1986 was an amazing year for our family, a year of big adjustments and changes. Tom was working for Adams Incorporated, a textile equipment manufacturer. I launched a new career selling real estate after being a “stay at home” mom for ten years. Sarah was in first grade, leaving home almost every day kicking and screaming, and fourth grader Ben was the older, concerned brother.
We all looked like 1986. The movie Top Gun inspired my Kelly McGillis haircut. The kids wandered around looking sometimes preppy, sometimes punk. Tom wore his shaded aviator glasses with his hair shorter than it had ever been.
Early in ’86, Adams decided to close its doors due to the failing textile industry. Tom had developed some communications products while he was there and decided he could build a company around those products.
I was 29 years old, and he had just turned 31. Tom went to his father, Dr. J. T. O’Hanlan, and asked to borrow money for us to live off of while we got started. He was happy to help. We also approached banker, Rodger Anthony, who was with First National Bank of Pickens County, and he agreed to work with us.
I ended my very short real estate career, dusted off my Smith-Corona typewriter I used in college and Tom found us a spot in the basement of a friend’s business. All we needed was a name and logo.
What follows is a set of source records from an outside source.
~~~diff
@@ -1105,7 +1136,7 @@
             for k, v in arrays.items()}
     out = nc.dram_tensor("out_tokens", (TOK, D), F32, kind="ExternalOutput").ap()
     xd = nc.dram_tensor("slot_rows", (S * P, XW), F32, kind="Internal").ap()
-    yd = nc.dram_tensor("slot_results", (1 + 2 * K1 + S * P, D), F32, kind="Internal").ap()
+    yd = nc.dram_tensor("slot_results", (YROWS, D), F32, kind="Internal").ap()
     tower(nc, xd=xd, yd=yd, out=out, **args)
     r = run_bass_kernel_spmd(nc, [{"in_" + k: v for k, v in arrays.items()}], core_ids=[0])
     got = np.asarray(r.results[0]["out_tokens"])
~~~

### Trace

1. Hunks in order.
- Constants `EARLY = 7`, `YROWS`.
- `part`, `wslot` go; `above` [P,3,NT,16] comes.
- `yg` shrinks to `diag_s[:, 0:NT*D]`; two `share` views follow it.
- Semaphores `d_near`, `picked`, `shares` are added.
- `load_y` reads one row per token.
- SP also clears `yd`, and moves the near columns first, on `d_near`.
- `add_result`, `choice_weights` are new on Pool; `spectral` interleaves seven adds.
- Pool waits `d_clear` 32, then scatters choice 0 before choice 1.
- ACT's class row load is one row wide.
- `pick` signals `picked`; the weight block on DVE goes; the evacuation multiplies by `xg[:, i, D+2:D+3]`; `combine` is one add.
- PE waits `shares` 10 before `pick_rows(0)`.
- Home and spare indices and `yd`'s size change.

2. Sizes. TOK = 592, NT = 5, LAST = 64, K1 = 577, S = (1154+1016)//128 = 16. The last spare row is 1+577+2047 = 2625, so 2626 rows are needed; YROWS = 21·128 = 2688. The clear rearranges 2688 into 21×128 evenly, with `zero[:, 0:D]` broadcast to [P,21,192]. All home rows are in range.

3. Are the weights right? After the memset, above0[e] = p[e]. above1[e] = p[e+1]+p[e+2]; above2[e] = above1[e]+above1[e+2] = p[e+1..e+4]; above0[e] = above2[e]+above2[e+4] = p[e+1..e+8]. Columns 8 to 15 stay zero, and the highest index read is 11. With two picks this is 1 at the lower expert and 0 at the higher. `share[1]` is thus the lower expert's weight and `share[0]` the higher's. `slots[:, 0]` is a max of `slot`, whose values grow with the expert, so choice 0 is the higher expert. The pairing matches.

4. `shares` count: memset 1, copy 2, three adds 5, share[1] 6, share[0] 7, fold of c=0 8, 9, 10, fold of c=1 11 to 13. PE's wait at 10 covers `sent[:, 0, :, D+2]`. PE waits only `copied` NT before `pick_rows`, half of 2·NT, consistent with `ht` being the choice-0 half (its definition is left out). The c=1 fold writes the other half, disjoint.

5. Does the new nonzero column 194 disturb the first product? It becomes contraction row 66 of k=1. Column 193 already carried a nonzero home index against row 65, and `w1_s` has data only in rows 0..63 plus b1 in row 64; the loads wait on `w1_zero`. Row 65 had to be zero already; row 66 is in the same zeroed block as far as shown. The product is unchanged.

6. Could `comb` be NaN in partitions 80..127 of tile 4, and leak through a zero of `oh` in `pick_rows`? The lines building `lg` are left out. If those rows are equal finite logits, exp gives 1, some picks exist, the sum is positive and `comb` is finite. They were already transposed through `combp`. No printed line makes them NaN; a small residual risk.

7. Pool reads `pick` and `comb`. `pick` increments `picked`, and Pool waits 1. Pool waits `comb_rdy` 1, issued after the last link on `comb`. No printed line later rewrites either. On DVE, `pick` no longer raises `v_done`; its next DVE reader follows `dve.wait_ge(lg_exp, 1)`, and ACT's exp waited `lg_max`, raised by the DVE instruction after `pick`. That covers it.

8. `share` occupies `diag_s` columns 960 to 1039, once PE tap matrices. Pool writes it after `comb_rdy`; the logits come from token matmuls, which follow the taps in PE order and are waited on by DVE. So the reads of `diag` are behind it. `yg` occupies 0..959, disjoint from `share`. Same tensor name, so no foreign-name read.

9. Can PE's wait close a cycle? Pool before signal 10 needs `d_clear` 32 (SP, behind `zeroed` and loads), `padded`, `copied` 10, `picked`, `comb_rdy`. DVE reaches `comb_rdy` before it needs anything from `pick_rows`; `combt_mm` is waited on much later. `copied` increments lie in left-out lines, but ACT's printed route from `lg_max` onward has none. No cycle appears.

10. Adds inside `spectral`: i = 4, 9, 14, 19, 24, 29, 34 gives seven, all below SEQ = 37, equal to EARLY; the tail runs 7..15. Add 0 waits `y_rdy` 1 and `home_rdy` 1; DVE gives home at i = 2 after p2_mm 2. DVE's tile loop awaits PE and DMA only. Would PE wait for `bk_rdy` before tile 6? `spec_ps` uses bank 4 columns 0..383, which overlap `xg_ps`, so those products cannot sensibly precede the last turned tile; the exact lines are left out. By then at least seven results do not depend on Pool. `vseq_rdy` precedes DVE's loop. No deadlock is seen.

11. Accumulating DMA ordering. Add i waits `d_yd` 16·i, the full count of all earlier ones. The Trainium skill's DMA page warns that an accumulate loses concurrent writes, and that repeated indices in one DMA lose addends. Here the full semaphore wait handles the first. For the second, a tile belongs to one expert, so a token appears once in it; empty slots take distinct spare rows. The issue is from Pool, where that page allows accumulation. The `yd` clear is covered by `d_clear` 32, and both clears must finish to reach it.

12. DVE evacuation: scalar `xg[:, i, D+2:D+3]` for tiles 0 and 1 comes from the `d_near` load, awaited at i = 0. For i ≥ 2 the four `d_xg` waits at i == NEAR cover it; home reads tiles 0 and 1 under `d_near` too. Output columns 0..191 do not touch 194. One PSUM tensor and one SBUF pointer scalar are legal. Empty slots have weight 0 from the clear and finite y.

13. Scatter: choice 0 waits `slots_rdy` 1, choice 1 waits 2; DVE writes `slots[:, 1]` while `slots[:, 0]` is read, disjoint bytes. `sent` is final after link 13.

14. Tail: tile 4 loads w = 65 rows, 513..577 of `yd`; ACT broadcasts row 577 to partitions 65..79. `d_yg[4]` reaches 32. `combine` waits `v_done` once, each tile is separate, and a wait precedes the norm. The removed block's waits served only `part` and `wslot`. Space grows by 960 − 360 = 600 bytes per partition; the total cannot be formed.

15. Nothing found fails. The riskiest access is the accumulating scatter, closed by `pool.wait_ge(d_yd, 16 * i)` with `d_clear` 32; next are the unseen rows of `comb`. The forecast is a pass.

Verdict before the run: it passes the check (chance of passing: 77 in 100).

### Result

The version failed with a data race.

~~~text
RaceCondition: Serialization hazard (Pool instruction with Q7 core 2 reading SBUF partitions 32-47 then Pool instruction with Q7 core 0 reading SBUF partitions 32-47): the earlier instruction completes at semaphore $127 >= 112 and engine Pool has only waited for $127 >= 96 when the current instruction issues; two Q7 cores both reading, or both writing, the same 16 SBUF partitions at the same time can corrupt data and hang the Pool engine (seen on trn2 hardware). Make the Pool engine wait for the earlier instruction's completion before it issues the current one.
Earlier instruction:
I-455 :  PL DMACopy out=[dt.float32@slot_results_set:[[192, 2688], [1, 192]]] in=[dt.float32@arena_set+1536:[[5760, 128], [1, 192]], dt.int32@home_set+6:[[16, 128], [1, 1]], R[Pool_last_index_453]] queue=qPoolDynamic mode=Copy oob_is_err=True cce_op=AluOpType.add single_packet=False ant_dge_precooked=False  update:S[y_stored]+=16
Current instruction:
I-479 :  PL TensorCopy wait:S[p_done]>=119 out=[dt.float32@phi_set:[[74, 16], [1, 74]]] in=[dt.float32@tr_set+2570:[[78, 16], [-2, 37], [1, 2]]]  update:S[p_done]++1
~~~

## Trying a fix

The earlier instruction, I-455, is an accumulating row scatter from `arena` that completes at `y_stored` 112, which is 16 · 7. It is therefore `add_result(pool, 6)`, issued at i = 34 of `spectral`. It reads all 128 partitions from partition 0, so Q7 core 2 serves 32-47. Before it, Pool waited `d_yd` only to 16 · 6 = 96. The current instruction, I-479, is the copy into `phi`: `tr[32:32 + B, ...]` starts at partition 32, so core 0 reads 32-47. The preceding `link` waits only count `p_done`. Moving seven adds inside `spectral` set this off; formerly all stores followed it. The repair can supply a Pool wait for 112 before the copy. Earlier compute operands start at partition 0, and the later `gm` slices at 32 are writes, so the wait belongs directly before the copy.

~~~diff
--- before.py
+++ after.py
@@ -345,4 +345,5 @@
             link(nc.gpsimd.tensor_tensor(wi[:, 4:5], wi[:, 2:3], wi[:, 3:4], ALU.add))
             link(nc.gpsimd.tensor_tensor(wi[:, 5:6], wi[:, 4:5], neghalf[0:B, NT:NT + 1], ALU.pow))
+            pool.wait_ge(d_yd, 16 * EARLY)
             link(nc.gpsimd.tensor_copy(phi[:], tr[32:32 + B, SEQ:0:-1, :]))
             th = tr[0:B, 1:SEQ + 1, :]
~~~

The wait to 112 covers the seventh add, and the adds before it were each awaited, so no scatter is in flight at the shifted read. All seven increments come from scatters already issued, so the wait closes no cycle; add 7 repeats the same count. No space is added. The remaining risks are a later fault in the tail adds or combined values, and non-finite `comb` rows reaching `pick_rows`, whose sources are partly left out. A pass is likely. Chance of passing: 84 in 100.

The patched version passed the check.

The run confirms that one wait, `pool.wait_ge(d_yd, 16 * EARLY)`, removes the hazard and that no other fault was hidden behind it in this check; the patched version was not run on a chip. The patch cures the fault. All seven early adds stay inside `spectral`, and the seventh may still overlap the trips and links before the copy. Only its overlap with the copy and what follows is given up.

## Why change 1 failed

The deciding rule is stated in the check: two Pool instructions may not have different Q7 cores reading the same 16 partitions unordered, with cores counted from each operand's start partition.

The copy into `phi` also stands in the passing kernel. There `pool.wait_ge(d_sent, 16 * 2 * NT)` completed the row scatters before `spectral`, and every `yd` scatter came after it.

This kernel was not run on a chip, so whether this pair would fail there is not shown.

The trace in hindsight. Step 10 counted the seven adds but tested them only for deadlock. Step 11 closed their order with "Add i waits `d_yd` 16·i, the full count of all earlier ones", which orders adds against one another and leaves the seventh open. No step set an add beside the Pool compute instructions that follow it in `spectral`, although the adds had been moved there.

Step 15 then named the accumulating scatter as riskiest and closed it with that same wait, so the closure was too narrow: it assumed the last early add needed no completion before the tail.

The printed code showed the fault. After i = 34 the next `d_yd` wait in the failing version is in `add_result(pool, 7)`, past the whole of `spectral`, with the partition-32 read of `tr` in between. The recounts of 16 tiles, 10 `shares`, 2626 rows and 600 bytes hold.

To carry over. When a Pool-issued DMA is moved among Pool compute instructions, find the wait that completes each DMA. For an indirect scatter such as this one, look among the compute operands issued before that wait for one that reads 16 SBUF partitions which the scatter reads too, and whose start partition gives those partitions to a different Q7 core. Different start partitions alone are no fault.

Naming the company came from a combination of things, music being one of them, and the logo was designed by my mother, Mary Jane Dull, who had just finished a masters degree in sculpting and painting from Virginia Commonwealth University.
Tom developed products, talked to customers, worked with vendors and suppliers and tested the products. I typed invoices, paid the bills, and did the shipping and receiving. Ben and Sarah, along with the help of neighborhood kids, built boxes and helped organize shipping on the weekends. With lots of support of friends and family, we were off and running. I had absolute faith in Tom and never considered failing as an option.
The stories of that first year are endless. I answered the phone and we passed it back and forth, often changing our voices to sound as if we had more employees. I used my maiden name so that we didn’t sound like a “Mom and Pop” business. We used invoices that came from the office supply store, and I typed in our company name and information until we could afford business cards and invoices with our name and new logo.
The memories of that time are special. I have a few treasures that I have kept — the tape dispenser that was passed along to me from our wonderful friends at Adams Incorporated, and our first sign, which of course, was neon.
Obviously, the company has grown and has been very successful. We grew slowly, taking seriously every step as we added employees and new products. Tom and I worked together for thirteen years with our roles in the company evolving. I still consider him an amazing engineer and visionary. He has always been passionate about technology.
Our children joined the company after college and working other jobs. First Sarah, now Sarah Beasley, is Director of Marketing. Ben followed, now Chief Operating Officer, running the company on the day-to-day. And we added a son to our family during the high school years, Brandon Maddox, who is Shipping and Receiving Manager. I am really proud of Ben, Sarah, and Brandon roles in a company their father and I built, which they continue to build. It is hard for families to work together and not something everyone can do. It can be challenging and not for the weak at heart.
We have struggled through the economy along with the rest of the country, but seem to be seeing the “light at the end of the tunnel.” We have great employees that are very talented and loyal, some that have been with us for over 15 years. We feel very blessed. Today, I am proud to say that I have the same faith in my children leading the future of Sealevel that I have had in Tom since we opened Sealevel Systems, Incorporated in May of 1986.
I would like to toast our family and friends, employees both past and present, our vendors and suppliers, and all of those we have encountered on this wonderful journey. To 25 years of Sealevel, I say thank you.